= Assignment =
Go through the entries and copy every line that has the string "elif" in it.

(Records from a data source)
================

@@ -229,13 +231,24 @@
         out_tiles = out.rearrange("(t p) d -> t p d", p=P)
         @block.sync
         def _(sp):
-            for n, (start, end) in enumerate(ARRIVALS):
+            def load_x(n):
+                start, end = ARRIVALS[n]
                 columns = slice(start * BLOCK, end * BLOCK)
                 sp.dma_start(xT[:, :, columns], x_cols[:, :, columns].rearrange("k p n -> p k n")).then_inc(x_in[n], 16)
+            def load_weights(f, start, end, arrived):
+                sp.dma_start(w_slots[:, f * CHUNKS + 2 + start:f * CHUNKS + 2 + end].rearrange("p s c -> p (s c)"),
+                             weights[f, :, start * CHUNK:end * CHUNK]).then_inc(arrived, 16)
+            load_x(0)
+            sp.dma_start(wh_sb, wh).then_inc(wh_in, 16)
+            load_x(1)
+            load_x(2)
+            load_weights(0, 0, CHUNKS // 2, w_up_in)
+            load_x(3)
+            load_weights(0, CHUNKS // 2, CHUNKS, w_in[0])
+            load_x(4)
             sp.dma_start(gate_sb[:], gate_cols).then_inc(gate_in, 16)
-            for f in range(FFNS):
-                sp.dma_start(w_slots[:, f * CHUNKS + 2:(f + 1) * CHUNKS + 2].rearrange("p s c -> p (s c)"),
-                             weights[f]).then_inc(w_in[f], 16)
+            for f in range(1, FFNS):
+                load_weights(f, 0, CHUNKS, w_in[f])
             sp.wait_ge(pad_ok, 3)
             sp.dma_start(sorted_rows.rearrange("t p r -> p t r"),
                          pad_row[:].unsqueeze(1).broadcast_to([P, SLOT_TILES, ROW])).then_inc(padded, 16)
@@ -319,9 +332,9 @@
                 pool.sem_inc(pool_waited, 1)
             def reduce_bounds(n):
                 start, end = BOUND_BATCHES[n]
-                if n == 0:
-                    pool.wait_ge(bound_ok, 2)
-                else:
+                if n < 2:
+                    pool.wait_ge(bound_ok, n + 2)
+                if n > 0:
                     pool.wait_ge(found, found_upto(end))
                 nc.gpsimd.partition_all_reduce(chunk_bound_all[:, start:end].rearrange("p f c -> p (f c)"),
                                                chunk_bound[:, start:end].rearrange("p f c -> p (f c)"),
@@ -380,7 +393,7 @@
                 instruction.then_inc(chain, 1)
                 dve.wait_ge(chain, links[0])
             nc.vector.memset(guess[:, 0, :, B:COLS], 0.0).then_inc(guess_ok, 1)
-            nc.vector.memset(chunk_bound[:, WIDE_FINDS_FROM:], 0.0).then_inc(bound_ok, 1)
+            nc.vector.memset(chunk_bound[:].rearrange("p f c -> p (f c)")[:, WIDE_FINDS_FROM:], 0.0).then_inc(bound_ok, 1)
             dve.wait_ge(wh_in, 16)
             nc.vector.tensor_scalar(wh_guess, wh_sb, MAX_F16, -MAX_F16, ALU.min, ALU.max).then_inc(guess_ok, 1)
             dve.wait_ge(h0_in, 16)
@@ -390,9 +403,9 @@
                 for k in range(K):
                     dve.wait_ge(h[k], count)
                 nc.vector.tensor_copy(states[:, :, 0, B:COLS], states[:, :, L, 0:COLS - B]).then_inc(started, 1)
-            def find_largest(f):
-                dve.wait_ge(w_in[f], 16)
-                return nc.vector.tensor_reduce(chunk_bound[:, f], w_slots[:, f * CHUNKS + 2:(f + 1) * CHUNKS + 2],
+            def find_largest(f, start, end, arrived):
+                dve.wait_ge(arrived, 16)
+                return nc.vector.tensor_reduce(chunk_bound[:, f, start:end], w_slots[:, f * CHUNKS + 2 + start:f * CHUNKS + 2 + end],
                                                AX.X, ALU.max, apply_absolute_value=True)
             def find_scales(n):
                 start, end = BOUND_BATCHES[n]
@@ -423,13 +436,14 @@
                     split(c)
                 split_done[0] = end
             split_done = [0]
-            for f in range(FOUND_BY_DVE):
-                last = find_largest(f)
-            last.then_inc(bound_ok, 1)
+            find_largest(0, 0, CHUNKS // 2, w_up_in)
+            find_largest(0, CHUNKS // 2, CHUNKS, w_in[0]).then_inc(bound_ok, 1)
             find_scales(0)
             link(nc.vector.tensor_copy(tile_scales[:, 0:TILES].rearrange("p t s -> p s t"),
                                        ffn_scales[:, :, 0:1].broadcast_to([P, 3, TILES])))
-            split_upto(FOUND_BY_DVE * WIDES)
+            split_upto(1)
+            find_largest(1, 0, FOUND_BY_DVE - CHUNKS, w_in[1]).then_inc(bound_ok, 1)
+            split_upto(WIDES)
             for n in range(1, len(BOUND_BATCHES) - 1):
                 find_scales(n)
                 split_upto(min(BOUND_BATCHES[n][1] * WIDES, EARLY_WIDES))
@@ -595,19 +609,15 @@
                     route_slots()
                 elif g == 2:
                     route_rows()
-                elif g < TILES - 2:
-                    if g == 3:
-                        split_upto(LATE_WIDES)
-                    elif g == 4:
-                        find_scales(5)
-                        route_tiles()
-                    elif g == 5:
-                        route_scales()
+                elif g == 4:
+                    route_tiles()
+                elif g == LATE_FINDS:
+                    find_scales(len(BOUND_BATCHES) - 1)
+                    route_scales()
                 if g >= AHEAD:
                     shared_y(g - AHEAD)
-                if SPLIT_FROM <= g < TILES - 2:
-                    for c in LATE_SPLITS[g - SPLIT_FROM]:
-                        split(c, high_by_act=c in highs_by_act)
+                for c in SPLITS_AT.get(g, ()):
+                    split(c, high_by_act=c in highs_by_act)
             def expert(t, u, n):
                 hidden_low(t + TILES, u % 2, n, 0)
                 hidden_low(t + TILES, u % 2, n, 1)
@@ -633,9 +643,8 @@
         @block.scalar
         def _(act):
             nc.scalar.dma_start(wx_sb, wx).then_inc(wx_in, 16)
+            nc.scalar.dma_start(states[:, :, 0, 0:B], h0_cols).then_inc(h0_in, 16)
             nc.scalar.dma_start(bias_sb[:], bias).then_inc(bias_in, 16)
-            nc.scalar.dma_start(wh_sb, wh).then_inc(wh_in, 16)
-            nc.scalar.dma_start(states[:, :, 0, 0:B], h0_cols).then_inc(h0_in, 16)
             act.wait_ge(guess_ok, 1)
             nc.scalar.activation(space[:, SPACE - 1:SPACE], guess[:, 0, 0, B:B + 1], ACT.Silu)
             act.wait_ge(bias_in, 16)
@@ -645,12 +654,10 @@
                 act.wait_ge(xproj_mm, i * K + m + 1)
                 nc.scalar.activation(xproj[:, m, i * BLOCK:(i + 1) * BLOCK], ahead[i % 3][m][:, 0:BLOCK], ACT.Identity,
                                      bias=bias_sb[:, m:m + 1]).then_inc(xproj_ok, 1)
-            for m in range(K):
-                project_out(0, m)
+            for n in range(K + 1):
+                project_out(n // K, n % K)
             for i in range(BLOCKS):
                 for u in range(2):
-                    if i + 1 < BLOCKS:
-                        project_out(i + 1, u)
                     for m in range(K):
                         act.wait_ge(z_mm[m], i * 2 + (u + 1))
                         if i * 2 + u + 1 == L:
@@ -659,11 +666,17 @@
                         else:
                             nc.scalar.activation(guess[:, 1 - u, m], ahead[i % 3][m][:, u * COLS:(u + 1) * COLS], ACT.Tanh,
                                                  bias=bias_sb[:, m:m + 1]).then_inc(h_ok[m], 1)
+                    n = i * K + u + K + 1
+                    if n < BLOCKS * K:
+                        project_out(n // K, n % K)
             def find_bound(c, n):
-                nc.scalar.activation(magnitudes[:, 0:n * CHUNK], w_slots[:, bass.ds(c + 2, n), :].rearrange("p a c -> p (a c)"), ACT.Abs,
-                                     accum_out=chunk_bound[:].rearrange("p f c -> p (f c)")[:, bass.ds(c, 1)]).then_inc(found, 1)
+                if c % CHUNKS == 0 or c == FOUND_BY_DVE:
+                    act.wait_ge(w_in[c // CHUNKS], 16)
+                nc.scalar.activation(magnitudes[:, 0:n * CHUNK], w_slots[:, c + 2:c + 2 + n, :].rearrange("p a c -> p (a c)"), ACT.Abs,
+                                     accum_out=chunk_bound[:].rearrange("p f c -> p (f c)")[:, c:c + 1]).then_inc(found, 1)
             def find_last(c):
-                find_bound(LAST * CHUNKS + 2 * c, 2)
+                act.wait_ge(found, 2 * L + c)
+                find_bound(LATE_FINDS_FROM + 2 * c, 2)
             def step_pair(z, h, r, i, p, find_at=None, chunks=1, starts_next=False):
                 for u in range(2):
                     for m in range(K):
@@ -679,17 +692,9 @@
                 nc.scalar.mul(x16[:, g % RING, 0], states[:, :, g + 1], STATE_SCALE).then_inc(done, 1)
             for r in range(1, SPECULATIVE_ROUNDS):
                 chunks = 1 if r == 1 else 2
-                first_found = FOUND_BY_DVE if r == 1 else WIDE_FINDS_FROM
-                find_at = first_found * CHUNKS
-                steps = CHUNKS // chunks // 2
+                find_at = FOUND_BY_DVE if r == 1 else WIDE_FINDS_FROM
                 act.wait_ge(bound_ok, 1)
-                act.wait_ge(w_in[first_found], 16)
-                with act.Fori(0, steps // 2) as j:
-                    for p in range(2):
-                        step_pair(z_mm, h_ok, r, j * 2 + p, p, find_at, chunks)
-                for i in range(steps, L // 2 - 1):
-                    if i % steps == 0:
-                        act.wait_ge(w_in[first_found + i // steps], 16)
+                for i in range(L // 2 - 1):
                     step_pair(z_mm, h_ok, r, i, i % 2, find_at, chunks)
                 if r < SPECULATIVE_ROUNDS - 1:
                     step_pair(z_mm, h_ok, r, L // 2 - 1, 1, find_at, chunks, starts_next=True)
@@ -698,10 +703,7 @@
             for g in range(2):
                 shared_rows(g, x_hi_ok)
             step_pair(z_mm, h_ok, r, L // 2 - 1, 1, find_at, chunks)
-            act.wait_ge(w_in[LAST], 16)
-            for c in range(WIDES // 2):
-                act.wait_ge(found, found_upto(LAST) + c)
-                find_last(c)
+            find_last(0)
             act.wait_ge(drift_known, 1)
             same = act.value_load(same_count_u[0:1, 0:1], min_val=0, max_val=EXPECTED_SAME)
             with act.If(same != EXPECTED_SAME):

================

= Solution to this problem =
                 elif g == 2:
-                elif g < TILES - 2:
-                    elif g == 4:
-                    elif g == 5:
+                elif g == 4:
+                elif g == LATE_FINDS:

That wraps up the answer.